Sunday, 8 July 2007

Music production

I'm getting off my ass. I guess that I can write my music on Cakewalk without really learning how MIDI works. Better still, now that I can write my stuff down, I can more or less clear the cache in my head and start working on new stuff.




(Yes, your eyes do not deceive you - in this day and age, a Windows 98 system.) If you write the notes down, I guess it's simpler to just change the instruments, and get something worthy out of it.

Composing is one of those activity which does not require any physical movement at all. You can be zoning out when people are talking to you because you're trying to figure out whether to use option A or B in a melody. You can write a song while fucking* or masturbating, or, most commonly, bathing. But the downside is that writing them down and getting them right is much more trouble than getting the concept in your head. (I'm sure that's also the case with writing programs, where it takes seconds to get that flash of inspiration to make your code work, and hours of debugging and testing to make sure that you've done everything correctly.)

The other downside is that you can tell other people that you've written 20 songs, but unless you write it, and perform it, since it also takes time and trouble to sight read, you can't show the fruits of your work.

Lyrics are a concern. I have not written lyrics. If I like a tune I've written, I'd be concerned about messing it up with shit lyrics. Song titles are another concern, so I've given them provisional titles, some of them are names of roads where I was walking on when the song popped into my head. Song titles that I am satisfied with, like "Pigeons on Steroids" or "Dance of the Strange Attractors" require a bit more thought, but I'd now shorten the latter to "Strange Attractors". It will come as no surprise to find that when I named "Strange Attractors" I was taking a course in chaos theory.

This is only step 1 of my grand plan to enter the local music scene in a fine way, become a rock star, and get all the chicks I want. That ain't workin', that's the way you do it. It's been in the works for quite some time. I wanted to be a rock star when I was 15 and started listening to Jimi Hendrix and David Bowie but I think, I'd prefer to do it without the drugs, and prefer to live a long life like David Bowie. I wrote my first song at 8 which means I have more than 20 years of songwriting experience.
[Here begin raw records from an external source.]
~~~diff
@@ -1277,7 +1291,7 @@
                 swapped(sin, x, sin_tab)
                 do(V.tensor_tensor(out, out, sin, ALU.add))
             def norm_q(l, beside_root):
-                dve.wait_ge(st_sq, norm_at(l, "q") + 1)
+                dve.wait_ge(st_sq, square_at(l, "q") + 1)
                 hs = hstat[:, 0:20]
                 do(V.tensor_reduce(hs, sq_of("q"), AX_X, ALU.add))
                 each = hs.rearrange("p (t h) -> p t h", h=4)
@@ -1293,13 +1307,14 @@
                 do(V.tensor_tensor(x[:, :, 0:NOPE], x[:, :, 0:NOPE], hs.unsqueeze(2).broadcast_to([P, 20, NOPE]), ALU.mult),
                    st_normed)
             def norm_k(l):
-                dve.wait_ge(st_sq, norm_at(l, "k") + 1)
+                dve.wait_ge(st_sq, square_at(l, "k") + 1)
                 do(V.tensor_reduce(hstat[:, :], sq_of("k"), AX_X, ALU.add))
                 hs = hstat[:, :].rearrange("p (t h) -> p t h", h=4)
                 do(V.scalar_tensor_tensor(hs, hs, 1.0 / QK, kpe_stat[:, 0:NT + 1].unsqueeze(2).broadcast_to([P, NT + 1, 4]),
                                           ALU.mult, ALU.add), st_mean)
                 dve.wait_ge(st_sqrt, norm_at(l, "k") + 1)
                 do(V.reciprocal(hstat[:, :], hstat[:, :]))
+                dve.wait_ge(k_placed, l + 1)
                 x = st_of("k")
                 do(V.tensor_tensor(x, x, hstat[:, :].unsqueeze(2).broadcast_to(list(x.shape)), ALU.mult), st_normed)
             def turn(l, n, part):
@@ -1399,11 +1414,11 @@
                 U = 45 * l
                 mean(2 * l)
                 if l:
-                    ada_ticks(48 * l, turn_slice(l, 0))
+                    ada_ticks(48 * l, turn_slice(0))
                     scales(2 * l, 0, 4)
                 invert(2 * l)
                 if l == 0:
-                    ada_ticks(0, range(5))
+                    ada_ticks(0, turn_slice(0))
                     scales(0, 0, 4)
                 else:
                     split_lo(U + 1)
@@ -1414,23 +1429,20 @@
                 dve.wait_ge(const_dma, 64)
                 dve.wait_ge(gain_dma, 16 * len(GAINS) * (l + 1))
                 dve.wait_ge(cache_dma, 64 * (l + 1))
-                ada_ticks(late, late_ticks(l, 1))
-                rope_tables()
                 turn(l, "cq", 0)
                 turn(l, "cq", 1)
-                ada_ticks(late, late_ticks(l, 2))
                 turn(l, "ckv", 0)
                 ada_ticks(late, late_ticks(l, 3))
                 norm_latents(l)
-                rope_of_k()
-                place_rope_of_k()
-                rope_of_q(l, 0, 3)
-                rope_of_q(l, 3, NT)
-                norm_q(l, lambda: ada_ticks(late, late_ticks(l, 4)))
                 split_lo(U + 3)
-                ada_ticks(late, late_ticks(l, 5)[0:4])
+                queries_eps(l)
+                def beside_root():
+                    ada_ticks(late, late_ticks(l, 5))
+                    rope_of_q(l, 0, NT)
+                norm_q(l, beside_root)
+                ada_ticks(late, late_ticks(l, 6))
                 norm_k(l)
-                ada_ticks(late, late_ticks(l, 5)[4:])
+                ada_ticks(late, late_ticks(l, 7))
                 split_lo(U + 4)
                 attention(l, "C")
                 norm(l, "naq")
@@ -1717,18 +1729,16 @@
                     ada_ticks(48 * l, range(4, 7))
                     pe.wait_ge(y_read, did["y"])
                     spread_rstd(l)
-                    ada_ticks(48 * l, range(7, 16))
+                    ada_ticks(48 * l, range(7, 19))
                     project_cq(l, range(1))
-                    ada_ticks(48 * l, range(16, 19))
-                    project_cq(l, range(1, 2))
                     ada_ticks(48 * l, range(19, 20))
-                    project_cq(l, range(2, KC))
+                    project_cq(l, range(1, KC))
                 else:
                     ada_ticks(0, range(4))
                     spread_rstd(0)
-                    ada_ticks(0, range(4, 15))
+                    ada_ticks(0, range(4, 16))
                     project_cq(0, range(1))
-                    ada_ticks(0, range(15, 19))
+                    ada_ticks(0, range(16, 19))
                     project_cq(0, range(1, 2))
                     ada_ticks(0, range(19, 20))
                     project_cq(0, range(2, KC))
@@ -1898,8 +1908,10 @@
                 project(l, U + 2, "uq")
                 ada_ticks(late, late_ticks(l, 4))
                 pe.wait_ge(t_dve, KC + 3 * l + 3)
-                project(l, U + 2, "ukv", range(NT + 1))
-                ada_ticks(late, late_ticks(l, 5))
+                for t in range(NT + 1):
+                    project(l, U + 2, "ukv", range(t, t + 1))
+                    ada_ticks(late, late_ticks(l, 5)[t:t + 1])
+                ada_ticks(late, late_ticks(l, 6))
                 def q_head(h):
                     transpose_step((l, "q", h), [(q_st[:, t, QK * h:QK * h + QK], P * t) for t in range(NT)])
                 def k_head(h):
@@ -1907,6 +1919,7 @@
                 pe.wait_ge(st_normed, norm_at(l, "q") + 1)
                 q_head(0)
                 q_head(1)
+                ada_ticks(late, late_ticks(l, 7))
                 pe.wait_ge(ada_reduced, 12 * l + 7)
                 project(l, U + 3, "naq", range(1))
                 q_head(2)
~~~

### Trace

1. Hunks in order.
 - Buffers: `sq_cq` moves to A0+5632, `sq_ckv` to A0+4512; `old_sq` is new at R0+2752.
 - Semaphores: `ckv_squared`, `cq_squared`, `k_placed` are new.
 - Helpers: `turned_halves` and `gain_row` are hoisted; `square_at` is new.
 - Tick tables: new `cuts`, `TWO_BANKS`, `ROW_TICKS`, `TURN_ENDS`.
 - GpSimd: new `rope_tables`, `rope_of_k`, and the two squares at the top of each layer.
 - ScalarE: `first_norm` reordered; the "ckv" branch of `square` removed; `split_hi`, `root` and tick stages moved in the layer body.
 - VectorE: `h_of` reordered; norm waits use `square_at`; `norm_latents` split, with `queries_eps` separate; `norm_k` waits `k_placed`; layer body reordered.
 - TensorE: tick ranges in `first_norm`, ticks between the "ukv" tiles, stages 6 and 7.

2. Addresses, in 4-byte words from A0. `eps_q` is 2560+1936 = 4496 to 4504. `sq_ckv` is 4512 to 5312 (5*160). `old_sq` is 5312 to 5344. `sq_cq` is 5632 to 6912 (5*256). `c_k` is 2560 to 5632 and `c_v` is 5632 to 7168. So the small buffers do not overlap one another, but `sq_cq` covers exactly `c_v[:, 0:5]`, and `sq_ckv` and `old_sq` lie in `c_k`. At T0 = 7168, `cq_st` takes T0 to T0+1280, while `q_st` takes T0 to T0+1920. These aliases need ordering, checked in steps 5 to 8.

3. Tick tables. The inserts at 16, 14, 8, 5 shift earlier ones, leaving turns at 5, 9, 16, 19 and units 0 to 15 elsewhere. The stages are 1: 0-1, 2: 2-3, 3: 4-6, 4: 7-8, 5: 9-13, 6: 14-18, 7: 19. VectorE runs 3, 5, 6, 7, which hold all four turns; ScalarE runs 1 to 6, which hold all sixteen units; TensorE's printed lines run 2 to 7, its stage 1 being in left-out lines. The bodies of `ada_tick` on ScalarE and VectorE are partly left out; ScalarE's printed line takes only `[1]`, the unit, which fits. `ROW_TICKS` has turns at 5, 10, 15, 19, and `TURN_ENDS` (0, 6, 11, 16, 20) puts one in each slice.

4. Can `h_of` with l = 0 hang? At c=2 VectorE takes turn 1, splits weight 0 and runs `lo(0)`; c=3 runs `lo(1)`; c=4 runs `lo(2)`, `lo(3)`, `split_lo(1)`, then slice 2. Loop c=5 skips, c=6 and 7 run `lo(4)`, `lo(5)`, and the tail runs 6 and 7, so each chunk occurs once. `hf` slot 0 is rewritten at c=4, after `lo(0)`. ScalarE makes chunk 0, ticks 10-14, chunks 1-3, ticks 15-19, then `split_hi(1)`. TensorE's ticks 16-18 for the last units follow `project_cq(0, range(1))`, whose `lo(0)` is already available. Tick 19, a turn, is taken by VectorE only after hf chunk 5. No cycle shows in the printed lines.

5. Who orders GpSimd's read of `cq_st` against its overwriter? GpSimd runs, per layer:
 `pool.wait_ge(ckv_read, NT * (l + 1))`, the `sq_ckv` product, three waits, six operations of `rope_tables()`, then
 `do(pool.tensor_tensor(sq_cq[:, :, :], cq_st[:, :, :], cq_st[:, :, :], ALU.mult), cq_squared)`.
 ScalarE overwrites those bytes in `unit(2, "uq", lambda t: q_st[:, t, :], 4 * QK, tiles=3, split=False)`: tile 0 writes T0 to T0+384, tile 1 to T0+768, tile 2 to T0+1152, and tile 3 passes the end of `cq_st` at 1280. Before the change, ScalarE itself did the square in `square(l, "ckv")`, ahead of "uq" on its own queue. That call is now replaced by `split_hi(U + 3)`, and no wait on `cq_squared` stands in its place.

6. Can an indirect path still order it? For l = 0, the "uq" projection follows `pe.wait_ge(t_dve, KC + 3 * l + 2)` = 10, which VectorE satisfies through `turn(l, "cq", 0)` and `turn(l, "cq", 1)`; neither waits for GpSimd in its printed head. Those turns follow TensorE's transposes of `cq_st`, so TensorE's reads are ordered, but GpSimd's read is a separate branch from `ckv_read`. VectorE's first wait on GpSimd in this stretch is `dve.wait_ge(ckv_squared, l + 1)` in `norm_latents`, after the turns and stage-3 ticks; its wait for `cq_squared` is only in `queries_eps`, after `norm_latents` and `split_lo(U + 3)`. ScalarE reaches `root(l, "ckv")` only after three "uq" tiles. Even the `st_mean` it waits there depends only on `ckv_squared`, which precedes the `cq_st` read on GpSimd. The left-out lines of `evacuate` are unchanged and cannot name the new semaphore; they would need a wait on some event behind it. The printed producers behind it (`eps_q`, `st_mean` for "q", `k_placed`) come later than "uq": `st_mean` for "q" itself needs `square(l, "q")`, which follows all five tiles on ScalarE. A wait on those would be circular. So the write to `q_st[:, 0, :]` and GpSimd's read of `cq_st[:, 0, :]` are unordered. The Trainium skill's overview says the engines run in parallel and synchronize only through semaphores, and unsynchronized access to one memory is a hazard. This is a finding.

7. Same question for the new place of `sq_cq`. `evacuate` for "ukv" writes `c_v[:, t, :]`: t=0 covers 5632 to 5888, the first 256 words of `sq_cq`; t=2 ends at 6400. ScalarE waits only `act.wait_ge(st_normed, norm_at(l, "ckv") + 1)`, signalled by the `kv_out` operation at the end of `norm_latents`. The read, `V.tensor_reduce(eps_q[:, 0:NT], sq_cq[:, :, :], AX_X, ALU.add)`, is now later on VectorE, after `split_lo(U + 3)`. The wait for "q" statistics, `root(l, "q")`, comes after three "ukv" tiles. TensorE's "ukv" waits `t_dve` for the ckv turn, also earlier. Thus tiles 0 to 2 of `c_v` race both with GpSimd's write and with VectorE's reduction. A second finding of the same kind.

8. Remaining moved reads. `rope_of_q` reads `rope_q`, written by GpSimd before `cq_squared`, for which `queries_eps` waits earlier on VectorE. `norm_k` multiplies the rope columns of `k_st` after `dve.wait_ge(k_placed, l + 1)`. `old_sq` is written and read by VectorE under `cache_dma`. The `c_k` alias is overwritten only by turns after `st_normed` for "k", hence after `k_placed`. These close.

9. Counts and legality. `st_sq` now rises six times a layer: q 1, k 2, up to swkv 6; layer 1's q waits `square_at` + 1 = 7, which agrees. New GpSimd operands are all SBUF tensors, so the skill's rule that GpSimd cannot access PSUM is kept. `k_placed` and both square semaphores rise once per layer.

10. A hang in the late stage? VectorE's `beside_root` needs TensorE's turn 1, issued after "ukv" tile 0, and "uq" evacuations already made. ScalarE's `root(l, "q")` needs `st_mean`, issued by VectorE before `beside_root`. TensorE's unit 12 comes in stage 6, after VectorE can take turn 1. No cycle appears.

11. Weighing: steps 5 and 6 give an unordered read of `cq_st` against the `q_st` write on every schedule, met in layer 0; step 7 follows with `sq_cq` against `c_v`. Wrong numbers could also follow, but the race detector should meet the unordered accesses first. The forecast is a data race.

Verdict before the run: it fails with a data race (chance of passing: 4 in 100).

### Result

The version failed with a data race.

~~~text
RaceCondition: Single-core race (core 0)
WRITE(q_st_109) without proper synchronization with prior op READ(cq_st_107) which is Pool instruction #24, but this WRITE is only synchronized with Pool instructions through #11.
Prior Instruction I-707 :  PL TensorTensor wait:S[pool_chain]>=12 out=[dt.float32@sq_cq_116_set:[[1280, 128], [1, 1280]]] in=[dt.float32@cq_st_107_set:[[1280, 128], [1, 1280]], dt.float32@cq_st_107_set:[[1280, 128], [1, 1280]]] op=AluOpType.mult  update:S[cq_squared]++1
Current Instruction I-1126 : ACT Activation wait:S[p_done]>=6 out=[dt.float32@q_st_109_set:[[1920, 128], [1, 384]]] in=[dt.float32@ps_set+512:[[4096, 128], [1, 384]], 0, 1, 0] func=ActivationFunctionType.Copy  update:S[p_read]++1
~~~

We have come a long way from the time when the Oddfellows and Humpback Oak were begging Roxy and Da Da music to stock their tapes, when Opposition Party and Convent Garden were breaking the eardrums of the very few who heard them.

When you write music, you're usually wondering if it's good enough. Something you wrote yourself usually sounds slightly better than how other people would view it, so you got to correct for it. Then there are questions about how hard you want to work to propogate that music.

If you composed it, will you write it down? If you write it down, will you demo it? If you demo it, will you get a band to play it, or at least produce it? Will you record it? Will you perform it? If you perform / record it, will you promote it, and go through all the grind that musicians have to perform? Or do you just sit back and be a career songsmith, and give your music to other people who look better than you to work it? Decisions, decisions, decisions.

Also: One of Singapore's best bands, Humpback Oak has a myspace site. Concave Scream, another great Singapore band, also has one.

* imagine if you will:


her: oooh baby.
her: oooh I'm getting real hot here.
her: oh you're great, pushing all the right buttons here....
him: yeah baby.
her: You could ride me a long time.
him: hold it now.
her: hey, wait! Where are you going?
(he gets up, starts looking for pencil and paper, and then scribbles some notes down.)
her: what the fuck man.
(10 minutes later)
him: honey I'm back.
her: better learn how to masturbate now. (rolls over and goes to sleep.)